"Maybe it was a dream, you know, a very weird, bizarre, vivid, erotic, wet,
detailed dream. Maybe we have malaria."

Oct
08

Of Blow Jobs and Broken Windows

By: donkeysosa on 10/8/06 @ 10:04 pm

Some time ago I wrote a blog describing a disastrous high school relationship I had with a girl I like to fondly refer to as Fem-Whore. To read the original story, click below.

Fem-Whore

As you may recall, Fem-whore was pregnant when I met her, and was therefore in the midst of a sort of “come to Jesus” phase, a phase made more likely seeing as her parents were the Baptist-Christian brainwashing type. Nevermind the fact that before she had become pregnant, and after she launched the little ne’r-do-well out of her fuck-chute, she was a raging drug addict sociapath. During the time I was with her, she was Christ’s little Angel.
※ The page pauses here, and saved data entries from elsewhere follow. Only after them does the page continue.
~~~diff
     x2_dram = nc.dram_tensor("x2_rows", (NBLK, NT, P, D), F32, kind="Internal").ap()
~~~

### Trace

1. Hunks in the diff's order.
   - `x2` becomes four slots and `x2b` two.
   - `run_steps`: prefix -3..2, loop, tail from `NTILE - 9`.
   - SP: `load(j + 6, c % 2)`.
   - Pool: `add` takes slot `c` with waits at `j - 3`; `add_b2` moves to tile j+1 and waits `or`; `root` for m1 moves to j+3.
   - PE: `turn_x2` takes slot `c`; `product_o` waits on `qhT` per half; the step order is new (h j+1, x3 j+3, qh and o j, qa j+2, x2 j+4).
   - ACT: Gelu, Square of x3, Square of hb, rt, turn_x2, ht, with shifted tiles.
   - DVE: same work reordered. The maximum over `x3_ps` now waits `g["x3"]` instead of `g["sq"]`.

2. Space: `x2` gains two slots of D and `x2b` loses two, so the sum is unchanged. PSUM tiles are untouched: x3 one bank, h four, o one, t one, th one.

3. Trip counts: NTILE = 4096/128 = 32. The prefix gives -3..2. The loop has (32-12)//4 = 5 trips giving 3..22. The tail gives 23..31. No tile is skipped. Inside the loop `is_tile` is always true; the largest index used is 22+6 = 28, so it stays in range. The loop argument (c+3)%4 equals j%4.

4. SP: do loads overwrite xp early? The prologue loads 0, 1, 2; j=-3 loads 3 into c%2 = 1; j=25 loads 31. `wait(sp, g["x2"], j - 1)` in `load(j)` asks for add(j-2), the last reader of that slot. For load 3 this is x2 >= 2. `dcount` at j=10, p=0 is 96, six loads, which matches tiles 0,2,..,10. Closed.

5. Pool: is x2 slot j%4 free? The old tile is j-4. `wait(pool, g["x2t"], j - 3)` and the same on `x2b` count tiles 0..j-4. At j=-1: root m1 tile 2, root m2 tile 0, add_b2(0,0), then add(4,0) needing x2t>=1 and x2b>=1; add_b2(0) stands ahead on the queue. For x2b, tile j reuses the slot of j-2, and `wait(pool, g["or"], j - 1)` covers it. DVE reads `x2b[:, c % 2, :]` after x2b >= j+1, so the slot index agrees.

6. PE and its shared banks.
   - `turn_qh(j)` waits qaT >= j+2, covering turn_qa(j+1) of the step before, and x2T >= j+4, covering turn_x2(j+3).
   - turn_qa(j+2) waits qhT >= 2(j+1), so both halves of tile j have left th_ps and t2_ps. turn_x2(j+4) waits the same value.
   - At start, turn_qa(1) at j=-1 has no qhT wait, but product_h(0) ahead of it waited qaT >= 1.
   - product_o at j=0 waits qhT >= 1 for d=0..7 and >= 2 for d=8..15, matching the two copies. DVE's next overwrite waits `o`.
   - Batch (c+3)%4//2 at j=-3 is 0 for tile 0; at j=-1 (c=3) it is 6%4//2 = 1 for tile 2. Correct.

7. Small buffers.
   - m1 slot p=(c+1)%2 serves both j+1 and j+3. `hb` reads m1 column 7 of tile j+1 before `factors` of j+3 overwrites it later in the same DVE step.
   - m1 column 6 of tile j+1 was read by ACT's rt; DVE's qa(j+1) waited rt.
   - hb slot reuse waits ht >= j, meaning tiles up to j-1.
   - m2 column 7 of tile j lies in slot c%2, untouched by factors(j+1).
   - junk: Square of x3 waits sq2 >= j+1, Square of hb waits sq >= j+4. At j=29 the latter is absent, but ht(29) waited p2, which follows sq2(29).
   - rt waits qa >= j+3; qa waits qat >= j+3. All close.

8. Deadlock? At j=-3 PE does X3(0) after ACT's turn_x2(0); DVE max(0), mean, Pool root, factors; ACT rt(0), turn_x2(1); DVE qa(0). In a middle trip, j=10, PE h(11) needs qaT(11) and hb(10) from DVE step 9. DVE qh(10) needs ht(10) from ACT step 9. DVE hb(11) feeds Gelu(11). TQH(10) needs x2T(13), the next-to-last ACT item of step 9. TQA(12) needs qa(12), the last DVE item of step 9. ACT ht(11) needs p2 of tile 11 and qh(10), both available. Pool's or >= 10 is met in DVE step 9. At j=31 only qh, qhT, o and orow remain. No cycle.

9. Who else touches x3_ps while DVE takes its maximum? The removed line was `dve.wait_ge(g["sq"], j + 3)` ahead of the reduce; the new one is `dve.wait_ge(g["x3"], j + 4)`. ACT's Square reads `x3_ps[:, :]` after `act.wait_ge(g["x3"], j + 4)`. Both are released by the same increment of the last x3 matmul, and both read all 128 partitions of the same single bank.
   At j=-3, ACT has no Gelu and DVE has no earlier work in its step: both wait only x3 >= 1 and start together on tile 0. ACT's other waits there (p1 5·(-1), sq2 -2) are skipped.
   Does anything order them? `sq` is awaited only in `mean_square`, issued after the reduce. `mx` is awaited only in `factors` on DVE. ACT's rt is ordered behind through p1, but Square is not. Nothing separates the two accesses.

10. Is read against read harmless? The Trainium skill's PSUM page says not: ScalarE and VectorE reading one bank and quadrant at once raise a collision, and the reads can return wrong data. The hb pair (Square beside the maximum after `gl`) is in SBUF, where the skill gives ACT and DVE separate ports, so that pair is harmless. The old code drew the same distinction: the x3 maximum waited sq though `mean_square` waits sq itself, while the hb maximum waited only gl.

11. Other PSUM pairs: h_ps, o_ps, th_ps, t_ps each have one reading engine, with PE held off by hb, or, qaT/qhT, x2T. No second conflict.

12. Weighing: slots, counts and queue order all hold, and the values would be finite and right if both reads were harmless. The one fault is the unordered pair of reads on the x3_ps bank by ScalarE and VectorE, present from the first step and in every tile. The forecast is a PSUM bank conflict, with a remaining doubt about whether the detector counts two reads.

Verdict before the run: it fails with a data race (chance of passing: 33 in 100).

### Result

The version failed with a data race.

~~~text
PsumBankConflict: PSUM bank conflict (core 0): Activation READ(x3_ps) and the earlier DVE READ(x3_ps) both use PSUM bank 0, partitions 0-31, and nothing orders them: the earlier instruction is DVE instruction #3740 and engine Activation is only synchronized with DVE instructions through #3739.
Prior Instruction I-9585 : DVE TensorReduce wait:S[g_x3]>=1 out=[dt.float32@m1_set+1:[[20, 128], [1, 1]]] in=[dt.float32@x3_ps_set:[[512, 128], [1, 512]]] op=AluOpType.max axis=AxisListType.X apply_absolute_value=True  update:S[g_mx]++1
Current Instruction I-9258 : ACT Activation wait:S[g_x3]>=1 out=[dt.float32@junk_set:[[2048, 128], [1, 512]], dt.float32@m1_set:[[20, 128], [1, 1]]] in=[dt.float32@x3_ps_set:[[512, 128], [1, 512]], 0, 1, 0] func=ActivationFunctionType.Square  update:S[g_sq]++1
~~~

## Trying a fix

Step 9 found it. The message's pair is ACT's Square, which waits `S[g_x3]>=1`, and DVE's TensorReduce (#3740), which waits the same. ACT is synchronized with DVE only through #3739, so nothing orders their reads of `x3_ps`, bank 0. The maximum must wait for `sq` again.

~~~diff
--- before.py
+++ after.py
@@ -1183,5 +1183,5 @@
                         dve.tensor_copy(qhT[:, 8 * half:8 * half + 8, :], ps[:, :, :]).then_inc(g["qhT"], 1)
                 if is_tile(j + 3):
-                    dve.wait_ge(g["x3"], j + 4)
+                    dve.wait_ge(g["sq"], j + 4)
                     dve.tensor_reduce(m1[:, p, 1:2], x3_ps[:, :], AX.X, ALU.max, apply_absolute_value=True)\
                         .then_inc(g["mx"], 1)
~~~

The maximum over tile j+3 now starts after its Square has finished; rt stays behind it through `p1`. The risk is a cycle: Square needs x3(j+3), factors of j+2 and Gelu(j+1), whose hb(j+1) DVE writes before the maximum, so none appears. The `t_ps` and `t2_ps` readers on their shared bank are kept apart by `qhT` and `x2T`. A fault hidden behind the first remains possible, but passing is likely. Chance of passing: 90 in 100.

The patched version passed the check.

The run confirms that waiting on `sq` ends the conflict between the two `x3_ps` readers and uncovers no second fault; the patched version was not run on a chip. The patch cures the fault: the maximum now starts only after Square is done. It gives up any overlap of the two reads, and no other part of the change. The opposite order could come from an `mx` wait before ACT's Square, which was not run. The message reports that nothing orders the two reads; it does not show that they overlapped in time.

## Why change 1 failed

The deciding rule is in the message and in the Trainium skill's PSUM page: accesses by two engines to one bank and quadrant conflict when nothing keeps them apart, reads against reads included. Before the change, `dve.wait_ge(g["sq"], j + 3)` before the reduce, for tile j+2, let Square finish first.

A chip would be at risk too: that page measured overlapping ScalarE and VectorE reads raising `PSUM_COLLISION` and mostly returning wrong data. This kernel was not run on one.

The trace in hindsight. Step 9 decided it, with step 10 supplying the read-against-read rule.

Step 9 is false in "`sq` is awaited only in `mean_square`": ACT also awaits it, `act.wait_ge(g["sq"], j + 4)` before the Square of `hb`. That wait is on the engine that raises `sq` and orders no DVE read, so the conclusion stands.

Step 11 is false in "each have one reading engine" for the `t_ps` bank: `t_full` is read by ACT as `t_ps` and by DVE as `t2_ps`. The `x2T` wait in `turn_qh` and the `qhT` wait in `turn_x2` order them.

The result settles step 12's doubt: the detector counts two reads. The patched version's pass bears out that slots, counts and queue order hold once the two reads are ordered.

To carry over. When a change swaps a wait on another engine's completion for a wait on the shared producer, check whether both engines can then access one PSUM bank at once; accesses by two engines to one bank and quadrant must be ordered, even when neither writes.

Thanks to this newly found prudishness, Fem-Whore refused to have sex with me. Never mind that only a couple of months before the entire Sophomore class had been be-bopping away in her cervix…now she was pure before the Lord, her gaping vaginal opening left lonely, sullen even, it’s battered petals reluctantly accepting my probing fingers as a poor substitute to the hundreds of pulsating rods of its richer times. No, there was no sex for me.

She sure could suck a dick though.

Why is this, by the way? Why is it that so many holier-than-thou girls seem to have no moral dilemma with devouring your meats? And not only that, but seem to actually enjoy doing it more than any other girls on the planet? Such was the way of Fem-Whore. She would give me a BJ anytime, anyplace, at the drop of a hat. In her room? No problem. In the park? No problem. In the back of a half-full school bus? No problem (true story). Her mouth’s one and only task in life seemed to be to make my teenage penis happy. And who was I to deprive it of that happiness?

Call me a hopeless romantic if you will, but one of my favorite places to receive a nice, relaxing BJ from Fem-Whore was in the back of my parent’s hideous-looking car. That old shit-heap (a brown and tan mini station wagon with no hubcaps and a sagging ceiling) was a regular fellatio-mobile. Just drive it to any ol’ dark place, park it, and it would wait dutifully while I received my much-needed Nob polishing. And let me tell ya, while I was with Fem-Whore, the fellatio-mobile worked overtime.

One night Fem-Whore and I were parked in one of our posh, romantic hideaways – the public park. Good ol’ Fem-Whore was, well, doing what she did best, and I was reclined in the back seat, pondering some of life’s greatest mysteries. As things were beginning to…uh…come to a head, I heard the bubbling of a small motorcycle engine as it drove right past the fellatio-mobile.

Fem-Whore looked up like an artist from her pallet. “What was that? Maybe I should stop.”

Now, if you’ve ever known, or BEEN, a 17 year old boy, you’ll know that NOTHING is going to get in the way of him blowing his load. Hell, that car could’ve exploded into flames and I would’ve calmy instructed her to go back to her masterful skinfluting. Which is exactly what I told her to do. She looked unsure, but in the end her insatiable appetite for my cock won the day.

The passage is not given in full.